■ **Instructions to follow**
Transcribe the listing word for word. Begin at its first line and end with the line containing "- Score and".

■ **Exercise data**
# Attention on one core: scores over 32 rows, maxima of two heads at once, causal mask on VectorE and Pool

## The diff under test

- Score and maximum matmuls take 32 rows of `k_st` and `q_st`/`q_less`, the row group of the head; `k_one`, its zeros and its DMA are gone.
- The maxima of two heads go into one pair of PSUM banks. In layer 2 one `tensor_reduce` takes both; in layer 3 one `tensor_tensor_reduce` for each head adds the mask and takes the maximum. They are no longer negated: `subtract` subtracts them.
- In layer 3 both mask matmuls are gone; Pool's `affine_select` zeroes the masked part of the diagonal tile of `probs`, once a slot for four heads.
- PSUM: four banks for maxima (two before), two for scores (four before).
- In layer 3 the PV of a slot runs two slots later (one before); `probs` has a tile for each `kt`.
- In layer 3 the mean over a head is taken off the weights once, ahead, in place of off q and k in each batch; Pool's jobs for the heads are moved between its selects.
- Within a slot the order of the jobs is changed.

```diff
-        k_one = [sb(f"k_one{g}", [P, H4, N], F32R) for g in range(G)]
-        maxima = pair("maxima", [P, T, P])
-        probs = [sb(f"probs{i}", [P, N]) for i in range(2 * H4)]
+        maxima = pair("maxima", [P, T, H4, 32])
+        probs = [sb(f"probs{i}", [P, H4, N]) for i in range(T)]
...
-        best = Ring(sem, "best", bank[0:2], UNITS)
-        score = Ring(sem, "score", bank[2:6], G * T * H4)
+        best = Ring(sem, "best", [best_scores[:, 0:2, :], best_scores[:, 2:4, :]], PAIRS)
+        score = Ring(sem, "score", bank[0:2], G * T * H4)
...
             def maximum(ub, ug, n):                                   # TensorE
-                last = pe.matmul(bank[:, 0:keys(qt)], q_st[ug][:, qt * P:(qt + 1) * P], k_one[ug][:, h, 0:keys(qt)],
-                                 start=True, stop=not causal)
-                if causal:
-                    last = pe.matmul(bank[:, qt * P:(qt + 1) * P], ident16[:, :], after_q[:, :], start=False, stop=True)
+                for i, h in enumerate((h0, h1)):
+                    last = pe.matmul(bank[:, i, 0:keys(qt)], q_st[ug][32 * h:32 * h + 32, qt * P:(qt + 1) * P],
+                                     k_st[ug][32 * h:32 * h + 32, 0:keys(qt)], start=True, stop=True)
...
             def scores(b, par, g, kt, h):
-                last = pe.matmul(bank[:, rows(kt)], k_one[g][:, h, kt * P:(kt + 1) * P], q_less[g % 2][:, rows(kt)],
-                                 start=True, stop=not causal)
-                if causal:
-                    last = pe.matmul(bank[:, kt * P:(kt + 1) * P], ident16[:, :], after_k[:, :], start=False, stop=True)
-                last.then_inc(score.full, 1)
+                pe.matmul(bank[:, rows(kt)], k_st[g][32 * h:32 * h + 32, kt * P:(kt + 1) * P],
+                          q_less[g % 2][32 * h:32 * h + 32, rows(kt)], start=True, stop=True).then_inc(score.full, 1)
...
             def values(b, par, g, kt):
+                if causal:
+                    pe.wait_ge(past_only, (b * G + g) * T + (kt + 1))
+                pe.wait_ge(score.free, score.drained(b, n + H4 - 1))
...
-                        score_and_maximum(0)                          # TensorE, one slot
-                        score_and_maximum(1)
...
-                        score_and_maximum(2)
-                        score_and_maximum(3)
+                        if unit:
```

■ **Response area**
# Attention on one core: scores over 32 rows, maxima of two heads at once, causal mask on VectorE and Pool

## The diff under test

- Score and maximum matmuls take 32 rows of `k_st` and `q_st`/`q_less`, the row group of the head; `k_one`, its zeros and its DMA are gone.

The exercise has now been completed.